TASK REQUIREMENTS: The required result is each line of the entries below containing the string "slices".
#### SOURCE INFORMATION ####
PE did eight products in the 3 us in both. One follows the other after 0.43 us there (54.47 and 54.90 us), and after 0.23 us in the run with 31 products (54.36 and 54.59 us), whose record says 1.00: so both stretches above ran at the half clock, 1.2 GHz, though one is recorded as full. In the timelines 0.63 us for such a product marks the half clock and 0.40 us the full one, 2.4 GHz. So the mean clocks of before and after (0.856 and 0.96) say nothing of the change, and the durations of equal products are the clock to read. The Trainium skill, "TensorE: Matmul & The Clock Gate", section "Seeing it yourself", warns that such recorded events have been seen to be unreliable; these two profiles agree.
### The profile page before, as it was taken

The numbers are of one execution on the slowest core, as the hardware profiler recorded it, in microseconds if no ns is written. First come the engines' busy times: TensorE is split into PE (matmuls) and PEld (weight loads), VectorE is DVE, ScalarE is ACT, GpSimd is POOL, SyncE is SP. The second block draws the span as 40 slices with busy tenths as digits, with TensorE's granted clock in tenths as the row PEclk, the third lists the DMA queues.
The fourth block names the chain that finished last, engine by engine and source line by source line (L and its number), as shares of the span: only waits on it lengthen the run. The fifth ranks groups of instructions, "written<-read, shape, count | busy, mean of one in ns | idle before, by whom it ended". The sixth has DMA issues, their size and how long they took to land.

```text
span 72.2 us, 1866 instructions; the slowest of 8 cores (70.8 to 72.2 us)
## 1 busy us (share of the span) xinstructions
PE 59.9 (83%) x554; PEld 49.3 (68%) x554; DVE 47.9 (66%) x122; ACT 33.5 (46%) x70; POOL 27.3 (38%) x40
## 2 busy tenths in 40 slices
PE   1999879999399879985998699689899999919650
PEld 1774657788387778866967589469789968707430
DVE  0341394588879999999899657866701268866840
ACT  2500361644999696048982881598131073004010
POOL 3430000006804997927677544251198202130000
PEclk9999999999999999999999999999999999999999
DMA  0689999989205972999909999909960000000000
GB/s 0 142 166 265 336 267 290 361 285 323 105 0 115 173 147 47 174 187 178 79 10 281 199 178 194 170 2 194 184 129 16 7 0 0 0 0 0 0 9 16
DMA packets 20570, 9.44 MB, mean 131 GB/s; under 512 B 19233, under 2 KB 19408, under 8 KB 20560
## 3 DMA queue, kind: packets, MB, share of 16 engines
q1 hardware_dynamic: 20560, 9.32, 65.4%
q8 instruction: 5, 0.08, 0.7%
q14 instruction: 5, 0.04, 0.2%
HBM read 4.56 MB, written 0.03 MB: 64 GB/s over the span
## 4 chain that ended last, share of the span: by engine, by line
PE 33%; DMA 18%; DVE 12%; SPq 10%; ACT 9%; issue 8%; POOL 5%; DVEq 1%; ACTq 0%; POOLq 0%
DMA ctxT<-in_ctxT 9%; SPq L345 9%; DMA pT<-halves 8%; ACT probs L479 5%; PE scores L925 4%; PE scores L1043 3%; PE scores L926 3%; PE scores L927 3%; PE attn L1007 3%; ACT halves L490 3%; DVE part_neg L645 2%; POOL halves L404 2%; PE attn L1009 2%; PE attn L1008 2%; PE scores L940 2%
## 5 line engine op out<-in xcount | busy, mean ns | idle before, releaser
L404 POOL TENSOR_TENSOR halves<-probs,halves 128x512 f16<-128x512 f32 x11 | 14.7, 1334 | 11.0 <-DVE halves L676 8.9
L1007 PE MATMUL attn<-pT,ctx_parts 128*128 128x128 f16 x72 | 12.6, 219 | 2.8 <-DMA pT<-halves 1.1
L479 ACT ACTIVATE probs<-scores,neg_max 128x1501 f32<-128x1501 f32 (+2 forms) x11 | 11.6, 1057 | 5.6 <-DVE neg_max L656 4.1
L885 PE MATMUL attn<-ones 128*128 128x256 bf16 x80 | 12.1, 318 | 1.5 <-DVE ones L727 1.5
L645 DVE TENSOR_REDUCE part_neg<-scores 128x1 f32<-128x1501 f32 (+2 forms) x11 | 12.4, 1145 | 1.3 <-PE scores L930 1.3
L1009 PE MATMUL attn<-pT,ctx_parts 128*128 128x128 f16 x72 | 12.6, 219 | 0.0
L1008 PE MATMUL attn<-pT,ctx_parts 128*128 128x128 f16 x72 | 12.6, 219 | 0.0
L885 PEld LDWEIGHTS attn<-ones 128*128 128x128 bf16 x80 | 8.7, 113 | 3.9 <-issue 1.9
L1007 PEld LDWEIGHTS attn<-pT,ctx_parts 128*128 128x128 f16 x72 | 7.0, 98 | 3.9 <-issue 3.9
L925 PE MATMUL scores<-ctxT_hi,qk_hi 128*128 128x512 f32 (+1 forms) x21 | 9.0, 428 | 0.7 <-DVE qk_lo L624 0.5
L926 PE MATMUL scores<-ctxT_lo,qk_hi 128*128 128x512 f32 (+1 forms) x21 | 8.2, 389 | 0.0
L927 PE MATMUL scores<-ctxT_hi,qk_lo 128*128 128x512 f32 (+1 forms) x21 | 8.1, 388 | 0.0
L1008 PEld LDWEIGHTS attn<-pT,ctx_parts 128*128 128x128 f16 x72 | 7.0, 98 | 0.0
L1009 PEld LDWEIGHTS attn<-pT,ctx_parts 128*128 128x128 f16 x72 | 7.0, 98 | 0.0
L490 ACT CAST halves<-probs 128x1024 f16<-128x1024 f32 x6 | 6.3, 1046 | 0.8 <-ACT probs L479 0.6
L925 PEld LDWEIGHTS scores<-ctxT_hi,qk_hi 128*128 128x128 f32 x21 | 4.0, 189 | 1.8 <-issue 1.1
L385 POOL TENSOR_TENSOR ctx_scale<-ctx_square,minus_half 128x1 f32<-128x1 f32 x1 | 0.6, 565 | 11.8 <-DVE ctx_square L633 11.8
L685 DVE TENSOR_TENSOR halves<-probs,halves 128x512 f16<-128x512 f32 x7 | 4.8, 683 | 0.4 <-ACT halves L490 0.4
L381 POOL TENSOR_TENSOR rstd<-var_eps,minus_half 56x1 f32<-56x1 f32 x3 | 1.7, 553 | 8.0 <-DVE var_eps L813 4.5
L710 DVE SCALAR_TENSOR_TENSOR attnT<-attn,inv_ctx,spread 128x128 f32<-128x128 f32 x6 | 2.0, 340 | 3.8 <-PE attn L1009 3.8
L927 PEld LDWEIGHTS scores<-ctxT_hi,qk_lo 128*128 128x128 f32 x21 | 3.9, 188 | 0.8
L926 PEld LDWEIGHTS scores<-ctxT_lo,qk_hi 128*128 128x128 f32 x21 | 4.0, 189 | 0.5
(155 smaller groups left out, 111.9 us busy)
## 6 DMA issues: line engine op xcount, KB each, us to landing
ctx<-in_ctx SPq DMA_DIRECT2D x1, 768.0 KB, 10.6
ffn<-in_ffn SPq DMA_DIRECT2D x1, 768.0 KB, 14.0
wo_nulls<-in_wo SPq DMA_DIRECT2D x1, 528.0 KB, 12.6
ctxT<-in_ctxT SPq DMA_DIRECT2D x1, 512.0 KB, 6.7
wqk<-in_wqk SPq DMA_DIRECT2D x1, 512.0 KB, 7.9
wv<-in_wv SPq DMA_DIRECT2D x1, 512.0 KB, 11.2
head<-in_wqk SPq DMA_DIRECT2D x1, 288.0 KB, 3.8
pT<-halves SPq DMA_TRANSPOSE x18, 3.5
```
####
EXERCISE SOLUTION:
The numbers are of one execution on the slowest core, as the hardware profiler recorded it, in microseconds if no ns is written. First come the engines' busy times: TensorE is split into PE (matmuls) and PEld (weight loads), VectorE is DVE, ScalarE is ACT, GpSimd is POOL, SyncE is SP. The second block draws the span as 40 slices with busy tenths as digits, with TensorE's granted clock in tenths as the row PEclk, the third lists the DMA queues.
## 2 busy tenths in 40 slices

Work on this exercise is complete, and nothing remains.